[Opening DATASET RECORDS section]
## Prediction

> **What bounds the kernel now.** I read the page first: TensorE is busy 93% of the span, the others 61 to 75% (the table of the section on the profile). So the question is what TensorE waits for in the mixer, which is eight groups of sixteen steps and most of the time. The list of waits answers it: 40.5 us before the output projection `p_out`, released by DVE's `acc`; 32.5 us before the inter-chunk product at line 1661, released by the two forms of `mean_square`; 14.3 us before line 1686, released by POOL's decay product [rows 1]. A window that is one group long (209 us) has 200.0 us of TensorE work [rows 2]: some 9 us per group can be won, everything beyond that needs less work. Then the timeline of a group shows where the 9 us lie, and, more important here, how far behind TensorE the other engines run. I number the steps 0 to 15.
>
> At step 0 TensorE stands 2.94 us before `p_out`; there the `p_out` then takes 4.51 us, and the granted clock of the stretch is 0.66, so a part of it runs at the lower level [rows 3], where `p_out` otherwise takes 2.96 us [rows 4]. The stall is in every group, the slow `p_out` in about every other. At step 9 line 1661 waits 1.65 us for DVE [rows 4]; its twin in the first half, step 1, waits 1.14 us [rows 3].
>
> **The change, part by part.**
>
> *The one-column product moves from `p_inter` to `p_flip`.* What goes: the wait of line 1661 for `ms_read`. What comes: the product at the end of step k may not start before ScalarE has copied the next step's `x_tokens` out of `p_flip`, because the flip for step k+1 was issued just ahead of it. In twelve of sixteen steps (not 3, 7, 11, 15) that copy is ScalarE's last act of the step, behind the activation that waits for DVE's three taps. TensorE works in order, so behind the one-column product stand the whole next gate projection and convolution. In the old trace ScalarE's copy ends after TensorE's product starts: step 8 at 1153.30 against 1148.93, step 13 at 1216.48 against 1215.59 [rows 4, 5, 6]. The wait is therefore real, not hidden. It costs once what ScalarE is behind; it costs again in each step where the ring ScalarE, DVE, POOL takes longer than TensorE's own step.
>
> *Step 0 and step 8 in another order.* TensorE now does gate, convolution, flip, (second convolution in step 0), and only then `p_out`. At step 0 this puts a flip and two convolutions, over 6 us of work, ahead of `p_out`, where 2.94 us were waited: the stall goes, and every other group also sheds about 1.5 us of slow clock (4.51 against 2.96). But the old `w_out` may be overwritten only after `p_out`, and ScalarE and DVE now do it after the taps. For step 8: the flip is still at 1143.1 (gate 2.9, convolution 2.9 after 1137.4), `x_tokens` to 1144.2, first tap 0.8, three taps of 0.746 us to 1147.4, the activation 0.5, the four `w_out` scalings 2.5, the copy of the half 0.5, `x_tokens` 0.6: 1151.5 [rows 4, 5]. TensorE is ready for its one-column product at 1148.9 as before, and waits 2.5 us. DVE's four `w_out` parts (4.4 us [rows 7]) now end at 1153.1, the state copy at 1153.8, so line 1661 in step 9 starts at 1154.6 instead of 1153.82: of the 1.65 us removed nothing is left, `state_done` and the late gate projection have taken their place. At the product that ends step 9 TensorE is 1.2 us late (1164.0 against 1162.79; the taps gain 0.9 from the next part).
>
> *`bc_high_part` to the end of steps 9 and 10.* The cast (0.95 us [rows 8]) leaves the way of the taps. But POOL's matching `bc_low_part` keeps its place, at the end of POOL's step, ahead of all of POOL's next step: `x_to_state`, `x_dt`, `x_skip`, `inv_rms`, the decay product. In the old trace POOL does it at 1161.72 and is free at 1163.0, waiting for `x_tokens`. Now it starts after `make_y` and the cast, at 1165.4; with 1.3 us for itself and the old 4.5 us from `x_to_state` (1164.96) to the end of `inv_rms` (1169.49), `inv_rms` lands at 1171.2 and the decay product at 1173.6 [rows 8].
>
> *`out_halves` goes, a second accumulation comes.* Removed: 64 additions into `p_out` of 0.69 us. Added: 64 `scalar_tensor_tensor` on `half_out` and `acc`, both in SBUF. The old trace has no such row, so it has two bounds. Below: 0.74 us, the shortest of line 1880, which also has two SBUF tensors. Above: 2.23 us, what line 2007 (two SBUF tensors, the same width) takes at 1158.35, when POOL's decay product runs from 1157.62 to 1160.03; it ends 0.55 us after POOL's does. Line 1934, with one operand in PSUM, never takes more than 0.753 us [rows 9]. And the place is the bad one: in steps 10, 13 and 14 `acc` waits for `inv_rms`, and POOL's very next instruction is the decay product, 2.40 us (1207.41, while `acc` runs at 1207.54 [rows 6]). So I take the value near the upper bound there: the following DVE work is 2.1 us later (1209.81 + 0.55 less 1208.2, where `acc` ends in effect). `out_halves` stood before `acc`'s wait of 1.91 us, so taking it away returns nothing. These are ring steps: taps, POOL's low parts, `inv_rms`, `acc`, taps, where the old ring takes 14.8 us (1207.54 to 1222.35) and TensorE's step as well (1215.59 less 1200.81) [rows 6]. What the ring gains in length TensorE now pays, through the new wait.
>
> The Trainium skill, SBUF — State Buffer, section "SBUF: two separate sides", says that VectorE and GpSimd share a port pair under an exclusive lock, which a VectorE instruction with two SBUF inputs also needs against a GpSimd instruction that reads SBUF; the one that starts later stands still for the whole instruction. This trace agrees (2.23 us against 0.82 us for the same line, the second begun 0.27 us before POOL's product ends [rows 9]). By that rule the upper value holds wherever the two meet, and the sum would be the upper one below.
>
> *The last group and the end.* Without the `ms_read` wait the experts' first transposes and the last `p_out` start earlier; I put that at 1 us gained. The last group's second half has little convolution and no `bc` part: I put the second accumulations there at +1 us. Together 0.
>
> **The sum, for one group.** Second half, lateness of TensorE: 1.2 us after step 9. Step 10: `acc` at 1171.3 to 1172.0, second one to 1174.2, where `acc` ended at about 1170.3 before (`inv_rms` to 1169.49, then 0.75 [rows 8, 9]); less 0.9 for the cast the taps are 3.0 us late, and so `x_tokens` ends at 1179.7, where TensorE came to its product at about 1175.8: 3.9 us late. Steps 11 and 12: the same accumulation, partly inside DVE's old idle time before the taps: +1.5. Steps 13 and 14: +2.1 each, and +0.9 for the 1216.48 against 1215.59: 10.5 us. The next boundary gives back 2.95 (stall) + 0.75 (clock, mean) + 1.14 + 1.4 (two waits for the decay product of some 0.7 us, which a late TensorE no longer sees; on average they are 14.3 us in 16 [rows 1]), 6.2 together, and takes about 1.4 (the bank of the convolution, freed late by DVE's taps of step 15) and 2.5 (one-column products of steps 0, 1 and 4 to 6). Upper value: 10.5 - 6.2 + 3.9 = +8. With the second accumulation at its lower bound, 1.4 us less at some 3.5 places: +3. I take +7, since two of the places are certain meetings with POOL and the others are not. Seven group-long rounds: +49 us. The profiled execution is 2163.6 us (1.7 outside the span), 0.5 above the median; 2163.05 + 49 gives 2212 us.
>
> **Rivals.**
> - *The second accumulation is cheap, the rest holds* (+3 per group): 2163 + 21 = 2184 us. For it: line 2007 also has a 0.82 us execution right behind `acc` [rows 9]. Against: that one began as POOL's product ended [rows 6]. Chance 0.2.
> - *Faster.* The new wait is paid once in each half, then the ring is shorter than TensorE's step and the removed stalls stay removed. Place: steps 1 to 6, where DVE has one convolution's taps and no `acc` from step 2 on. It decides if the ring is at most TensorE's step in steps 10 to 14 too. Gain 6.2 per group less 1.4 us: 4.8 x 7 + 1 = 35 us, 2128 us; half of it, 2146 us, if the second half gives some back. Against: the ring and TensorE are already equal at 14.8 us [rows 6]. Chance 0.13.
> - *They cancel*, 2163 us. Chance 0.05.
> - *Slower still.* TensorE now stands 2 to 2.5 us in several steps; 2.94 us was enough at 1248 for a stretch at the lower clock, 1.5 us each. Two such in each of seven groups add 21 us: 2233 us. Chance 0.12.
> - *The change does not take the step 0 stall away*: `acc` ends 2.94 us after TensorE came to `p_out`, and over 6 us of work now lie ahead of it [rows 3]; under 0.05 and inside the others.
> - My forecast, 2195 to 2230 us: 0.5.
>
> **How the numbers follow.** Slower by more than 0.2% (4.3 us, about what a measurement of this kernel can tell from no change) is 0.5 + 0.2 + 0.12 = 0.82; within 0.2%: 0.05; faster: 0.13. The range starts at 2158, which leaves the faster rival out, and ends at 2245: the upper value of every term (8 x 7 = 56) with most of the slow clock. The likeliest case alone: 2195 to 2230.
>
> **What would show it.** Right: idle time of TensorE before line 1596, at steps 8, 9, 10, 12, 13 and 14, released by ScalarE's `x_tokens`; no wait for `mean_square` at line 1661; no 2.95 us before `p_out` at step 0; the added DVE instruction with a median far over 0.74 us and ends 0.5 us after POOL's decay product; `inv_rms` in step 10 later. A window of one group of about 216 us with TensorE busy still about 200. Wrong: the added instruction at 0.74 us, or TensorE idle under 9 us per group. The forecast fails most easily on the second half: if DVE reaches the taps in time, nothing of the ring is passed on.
[Closing DATASET RECORDS section]
» THE TASK
Within the entries above, find every line where the string "leaves" occurs, and copy it.

» FINAL ANSWER
> *`bc_high_part` to the end of steps 9 and 10.* The cast (0.95 us [rows 8]) leaves the way of the taps. But POOL's matching `bc_low_part` keeps its place, at the end of POOL's step, ahead of all of POOL's next step: `x_to_state`, `x_dt`, `x_skip`, `inv_rms`, the decay product. In the old trace POOL does it at 1161.72 and is free at 1163.0, waiting for `x_tokens`. Now it starts after `make_y` and the cast, at 1165.4; with 1.3 us for itself and the old 4.5 us from `x_to_state` (1164.96) to the end of `inv_rms` (1169.49), `inv_rms` lands at 1171.2 and the decay product at 1173.6 [rows 8].
> **How the numbers follow.** Slower by more than 0.2% (4.3 us, about what a measurement of this kernel can tell from no change) is 0.5 + 0.2 + 0.12 = 0.82; within 0.2%: 0.05; faster: 0.13. The range starts at 2158, which leaves the faster rival out, and ends at 2245: the upper value of every term (8 x 7 = 56) with most of the slow clock. The likeliest case alone: 2195 to 2230.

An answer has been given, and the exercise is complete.